─── DATA IN THIS EXERCISE ───

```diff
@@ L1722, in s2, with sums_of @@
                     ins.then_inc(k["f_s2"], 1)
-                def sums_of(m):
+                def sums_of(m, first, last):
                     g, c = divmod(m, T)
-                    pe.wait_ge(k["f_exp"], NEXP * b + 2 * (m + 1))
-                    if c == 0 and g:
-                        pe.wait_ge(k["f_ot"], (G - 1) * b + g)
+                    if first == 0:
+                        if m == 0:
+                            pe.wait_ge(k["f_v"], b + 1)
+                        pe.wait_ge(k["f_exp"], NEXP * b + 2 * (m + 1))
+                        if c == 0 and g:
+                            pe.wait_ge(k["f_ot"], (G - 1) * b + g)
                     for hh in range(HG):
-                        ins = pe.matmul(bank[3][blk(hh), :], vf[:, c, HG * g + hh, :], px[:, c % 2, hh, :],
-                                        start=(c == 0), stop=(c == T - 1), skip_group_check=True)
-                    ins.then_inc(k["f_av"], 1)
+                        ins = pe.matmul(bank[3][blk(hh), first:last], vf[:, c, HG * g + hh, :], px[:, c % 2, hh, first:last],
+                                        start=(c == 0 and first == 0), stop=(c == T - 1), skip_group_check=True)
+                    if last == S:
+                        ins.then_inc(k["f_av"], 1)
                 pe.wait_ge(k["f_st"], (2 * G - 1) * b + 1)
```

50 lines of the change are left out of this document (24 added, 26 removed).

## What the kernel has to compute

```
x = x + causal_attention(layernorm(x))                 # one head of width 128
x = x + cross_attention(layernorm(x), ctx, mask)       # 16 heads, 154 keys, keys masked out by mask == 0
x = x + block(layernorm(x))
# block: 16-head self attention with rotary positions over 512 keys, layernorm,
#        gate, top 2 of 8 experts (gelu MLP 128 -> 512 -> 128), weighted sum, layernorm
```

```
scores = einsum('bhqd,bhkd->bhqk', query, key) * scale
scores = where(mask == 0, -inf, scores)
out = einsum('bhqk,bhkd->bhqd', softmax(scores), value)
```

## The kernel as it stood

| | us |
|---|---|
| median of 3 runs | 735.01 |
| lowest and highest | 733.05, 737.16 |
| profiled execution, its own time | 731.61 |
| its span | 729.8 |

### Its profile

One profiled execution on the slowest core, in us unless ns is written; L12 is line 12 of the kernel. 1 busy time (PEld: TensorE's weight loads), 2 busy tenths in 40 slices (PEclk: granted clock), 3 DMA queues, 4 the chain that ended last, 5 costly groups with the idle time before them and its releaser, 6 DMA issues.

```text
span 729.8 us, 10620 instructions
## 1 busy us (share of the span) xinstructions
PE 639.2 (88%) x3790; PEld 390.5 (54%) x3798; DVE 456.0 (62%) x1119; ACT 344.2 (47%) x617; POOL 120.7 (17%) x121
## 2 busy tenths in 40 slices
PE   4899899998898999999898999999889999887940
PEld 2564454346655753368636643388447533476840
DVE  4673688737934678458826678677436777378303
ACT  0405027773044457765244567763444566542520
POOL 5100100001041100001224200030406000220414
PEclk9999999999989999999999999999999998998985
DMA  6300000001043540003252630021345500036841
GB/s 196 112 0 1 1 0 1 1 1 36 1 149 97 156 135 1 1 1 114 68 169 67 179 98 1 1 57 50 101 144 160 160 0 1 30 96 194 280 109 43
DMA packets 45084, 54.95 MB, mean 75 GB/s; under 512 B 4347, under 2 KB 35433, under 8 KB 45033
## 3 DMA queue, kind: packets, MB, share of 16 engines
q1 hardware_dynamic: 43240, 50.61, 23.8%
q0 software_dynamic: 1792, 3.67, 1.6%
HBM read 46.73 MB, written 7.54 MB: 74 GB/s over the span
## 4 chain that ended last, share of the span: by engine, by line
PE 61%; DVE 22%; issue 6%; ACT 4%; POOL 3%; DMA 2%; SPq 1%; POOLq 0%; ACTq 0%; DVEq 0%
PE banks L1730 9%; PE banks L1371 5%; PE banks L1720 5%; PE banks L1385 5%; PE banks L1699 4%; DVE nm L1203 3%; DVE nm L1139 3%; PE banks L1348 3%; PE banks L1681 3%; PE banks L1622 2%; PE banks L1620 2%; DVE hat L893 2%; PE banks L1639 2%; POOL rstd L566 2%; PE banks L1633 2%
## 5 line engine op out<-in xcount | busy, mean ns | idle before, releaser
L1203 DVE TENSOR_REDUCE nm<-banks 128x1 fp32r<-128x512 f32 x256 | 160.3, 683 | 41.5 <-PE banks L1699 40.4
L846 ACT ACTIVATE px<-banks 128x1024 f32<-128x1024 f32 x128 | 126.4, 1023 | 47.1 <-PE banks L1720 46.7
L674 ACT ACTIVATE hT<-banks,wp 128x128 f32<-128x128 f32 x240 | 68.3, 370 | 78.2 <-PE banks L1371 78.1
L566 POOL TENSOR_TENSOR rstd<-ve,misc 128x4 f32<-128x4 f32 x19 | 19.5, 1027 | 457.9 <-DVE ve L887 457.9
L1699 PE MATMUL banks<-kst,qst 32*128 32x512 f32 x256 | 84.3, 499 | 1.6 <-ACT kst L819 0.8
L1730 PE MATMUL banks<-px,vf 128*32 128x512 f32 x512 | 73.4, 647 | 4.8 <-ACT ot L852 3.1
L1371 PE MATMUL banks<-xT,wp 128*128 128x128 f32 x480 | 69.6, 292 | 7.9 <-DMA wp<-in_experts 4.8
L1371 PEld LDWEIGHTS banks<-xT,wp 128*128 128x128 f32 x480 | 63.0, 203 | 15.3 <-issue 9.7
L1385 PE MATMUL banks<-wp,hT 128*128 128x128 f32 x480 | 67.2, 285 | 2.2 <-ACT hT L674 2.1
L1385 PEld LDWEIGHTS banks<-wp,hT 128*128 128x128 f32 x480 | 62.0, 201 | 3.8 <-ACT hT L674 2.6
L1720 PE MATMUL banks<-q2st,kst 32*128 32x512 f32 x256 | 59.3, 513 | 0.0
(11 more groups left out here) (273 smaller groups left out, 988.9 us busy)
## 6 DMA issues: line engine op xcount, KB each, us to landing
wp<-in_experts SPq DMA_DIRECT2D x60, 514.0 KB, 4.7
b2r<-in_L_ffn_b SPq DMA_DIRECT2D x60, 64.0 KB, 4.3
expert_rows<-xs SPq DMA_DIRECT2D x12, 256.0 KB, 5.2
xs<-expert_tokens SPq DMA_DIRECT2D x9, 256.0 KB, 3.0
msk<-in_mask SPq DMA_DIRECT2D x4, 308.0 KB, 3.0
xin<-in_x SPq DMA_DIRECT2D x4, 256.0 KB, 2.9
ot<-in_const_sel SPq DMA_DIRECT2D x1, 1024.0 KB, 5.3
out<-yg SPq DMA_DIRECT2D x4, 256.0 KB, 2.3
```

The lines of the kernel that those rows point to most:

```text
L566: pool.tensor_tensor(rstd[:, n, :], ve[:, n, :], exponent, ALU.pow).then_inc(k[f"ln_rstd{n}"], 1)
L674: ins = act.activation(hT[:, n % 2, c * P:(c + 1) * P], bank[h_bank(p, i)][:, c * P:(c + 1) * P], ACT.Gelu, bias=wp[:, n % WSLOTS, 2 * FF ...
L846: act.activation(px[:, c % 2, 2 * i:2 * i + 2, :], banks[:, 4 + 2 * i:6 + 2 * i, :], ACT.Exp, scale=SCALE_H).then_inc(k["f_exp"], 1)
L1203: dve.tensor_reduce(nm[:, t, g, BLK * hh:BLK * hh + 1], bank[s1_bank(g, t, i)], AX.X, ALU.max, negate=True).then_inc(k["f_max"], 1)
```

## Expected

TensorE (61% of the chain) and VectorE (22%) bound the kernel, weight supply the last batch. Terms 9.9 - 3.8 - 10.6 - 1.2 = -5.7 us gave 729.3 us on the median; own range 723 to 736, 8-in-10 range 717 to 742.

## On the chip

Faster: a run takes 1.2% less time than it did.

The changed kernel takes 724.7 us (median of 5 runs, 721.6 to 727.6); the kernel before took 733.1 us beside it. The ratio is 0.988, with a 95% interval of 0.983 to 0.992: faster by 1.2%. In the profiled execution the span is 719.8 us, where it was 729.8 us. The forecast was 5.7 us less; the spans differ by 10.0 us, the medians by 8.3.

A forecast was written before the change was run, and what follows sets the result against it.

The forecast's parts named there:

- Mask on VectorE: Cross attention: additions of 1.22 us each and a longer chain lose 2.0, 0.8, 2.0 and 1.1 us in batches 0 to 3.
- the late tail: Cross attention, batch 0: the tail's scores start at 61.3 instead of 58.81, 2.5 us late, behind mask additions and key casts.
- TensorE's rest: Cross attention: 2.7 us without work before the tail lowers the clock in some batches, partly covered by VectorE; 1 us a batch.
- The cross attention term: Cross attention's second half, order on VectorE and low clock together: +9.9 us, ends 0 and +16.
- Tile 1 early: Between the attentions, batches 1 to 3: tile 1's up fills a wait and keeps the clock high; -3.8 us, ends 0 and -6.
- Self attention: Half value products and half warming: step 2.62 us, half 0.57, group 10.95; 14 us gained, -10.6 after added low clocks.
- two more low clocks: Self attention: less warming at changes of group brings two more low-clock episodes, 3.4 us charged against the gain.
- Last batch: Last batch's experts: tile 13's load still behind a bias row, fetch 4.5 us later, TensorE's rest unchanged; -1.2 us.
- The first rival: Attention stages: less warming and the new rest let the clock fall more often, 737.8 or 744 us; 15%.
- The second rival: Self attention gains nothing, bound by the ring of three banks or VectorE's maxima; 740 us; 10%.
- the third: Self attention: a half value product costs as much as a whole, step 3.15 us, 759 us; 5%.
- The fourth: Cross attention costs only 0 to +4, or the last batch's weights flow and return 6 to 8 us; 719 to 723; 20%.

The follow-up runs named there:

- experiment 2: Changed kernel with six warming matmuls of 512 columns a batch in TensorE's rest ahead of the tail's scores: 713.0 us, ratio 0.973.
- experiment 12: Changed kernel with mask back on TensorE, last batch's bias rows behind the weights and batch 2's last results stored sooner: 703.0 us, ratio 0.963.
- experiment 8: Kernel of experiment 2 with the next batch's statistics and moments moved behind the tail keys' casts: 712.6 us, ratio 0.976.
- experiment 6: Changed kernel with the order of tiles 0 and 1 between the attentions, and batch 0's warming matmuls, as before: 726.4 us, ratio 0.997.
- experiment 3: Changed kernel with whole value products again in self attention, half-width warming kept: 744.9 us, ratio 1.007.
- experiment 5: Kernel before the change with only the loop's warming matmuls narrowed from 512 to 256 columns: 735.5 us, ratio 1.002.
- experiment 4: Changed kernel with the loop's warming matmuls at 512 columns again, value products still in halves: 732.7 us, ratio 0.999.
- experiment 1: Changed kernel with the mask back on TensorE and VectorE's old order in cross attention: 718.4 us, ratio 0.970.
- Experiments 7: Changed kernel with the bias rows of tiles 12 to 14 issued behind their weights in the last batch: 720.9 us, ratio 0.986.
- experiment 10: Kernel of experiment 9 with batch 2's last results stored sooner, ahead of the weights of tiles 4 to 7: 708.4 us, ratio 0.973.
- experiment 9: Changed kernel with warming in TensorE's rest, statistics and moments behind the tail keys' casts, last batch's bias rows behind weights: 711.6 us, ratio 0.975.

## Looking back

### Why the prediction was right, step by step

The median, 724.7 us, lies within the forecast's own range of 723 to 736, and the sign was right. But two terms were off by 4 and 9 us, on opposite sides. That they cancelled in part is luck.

───

WHAT IS BEING ASKED:
Examine the entries and say how many of their lines hold the word "additions". No other words should accompany the number.

EXERCISE OUTPUT:
2